§ Data supplied:
++++++

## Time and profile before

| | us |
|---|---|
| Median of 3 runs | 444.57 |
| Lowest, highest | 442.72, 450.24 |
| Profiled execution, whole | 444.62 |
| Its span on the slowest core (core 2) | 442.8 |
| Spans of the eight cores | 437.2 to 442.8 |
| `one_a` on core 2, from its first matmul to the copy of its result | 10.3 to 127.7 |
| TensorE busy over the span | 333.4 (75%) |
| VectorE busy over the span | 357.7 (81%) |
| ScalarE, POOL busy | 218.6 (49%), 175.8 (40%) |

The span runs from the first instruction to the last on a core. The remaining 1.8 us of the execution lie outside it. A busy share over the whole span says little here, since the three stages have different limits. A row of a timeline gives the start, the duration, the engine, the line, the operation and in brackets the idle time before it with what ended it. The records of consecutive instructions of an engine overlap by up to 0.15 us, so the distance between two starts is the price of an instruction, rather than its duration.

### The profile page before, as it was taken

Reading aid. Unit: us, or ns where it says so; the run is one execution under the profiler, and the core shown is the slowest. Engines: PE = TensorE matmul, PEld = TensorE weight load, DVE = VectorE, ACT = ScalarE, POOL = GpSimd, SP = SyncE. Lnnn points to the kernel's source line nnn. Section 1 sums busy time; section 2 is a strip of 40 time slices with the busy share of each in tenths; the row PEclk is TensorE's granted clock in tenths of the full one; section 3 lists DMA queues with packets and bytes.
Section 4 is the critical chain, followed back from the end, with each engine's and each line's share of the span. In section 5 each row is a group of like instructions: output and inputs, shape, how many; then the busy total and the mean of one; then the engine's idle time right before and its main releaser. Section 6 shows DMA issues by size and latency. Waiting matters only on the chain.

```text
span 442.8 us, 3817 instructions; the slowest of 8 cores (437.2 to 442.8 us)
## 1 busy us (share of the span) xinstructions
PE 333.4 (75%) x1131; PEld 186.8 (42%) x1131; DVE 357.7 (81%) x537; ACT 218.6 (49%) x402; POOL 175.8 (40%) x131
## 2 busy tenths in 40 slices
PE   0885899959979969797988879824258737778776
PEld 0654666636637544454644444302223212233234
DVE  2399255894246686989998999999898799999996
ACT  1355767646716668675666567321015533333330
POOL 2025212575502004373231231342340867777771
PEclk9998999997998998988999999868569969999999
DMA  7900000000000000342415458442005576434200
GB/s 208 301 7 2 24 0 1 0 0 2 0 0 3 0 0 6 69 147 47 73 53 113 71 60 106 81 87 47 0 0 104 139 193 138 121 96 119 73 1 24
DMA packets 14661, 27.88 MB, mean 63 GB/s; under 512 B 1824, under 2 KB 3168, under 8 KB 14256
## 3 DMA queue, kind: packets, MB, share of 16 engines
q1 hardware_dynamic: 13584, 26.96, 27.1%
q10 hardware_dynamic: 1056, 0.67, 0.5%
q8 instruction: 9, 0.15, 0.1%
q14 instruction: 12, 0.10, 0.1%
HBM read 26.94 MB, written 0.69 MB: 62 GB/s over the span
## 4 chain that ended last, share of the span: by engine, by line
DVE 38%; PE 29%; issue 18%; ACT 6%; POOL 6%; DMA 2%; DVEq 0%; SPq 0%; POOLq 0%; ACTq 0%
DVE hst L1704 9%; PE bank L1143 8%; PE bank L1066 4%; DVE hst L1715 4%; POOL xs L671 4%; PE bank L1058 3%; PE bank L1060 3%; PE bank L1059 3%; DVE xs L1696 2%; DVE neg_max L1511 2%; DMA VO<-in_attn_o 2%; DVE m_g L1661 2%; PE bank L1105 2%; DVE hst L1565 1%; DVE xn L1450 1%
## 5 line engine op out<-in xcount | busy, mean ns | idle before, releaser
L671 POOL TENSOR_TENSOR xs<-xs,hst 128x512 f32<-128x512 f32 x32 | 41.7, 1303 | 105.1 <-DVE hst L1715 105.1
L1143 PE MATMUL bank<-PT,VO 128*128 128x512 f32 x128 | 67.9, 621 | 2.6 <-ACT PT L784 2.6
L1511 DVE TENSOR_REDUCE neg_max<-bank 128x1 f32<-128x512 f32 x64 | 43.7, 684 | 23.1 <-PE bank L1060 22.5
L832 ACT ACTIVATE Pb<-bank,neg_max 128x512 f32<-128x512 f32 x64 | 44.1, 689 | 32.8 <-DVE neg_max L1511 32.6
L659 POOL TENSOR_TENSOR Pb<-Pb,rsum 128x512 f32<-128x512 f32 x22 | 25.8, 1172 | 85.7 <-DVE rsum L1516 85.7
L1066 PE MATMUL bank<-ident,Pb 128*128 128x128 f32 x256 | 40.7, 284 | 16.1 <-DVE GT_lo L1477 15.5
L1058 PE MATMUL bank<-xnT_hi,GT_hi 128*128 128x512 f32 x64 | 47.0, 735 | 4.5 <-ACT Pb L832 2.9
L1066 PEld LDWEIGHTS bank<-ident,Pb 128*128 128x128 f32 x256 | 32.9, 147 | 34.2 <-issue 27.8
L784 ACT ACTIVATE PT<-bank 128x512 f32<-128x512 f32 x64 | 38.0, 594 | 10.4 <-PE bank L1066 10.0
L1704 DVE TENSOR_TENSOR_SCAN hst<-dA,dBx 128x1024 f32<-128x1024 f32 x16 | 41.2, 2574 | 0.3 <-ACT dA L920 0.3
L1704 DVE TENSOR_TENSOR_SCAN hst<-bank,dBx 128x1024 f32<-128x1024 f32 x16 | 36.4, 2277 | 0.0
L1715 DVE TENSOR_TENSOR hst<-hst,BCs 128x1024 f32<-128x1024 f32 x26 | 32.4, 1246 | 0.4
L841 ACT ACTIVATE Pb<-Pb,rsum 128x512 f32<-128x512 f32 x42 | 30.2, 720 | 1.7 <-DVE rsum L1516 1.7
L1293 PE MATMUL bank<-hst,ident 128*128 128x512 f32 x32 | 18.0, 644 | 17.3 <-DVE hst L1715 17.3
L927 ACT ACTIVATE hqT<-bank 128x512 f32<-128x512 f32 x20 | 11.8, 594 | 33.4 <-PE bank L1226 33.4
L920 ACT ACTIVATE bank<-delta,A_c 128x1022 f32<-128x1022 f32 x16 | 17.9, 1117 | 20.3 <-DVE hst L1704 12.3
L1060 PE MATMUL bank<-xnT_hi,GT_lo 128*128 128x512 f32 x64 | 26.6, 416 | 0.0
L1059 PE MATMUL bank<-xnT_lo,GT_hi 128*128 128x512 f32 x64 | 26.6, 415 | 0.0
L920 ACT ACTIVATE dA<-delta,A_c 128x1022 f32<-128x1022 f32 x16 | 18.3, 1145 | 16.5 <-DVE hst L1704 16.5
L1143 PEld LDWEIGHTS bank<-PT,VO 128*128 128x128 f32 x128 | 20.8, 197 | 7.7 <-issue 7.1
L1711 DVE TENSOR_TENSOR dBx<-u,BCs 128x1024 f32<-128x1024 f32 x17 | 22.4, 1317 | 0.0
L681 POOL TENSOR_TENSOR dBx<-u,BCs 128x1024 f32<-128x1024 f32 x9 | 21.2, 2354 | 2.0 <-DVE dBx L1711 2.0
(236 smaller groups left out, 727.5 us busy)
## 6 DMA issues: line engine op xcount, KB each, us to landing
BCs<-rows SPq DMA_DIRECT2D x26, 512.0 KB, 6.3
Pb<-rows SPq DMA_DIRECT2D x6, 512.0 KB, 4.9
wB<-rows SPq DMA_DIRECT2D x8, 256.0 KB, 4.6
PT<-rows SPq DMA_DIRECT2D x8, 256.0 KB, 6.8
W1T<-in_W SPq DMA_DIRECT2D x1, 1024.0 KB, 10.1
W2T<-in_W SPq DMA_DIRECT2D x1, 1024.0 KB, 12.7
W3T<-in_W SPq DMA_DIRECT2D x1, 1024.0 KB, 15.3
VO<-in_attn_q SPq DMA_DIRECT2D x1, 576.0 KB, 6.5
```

++++++

§ Task directions: The response must give every line from the material above that holds the string "mean".

§ Answer section:
Section 4 is the critical chain, followed back from the end, with each engine's and each line's share of the span. In section 5 each row is a group of like instructions: output and inputs, shape, how many; then the busy total and the mean of one; then the engine's idle time right before and its main releaser. Section 6 shows DMA issues by size and latency. Waiting matters only on the chain.
DMA packets 14661, 27.88 MB, mean 63 GB/s; under 512 B 1824, under 2 KB 3168, under 8 KB 14256
## 5 line engine op out<-in xcount | busy, mean ns | idle before, releaser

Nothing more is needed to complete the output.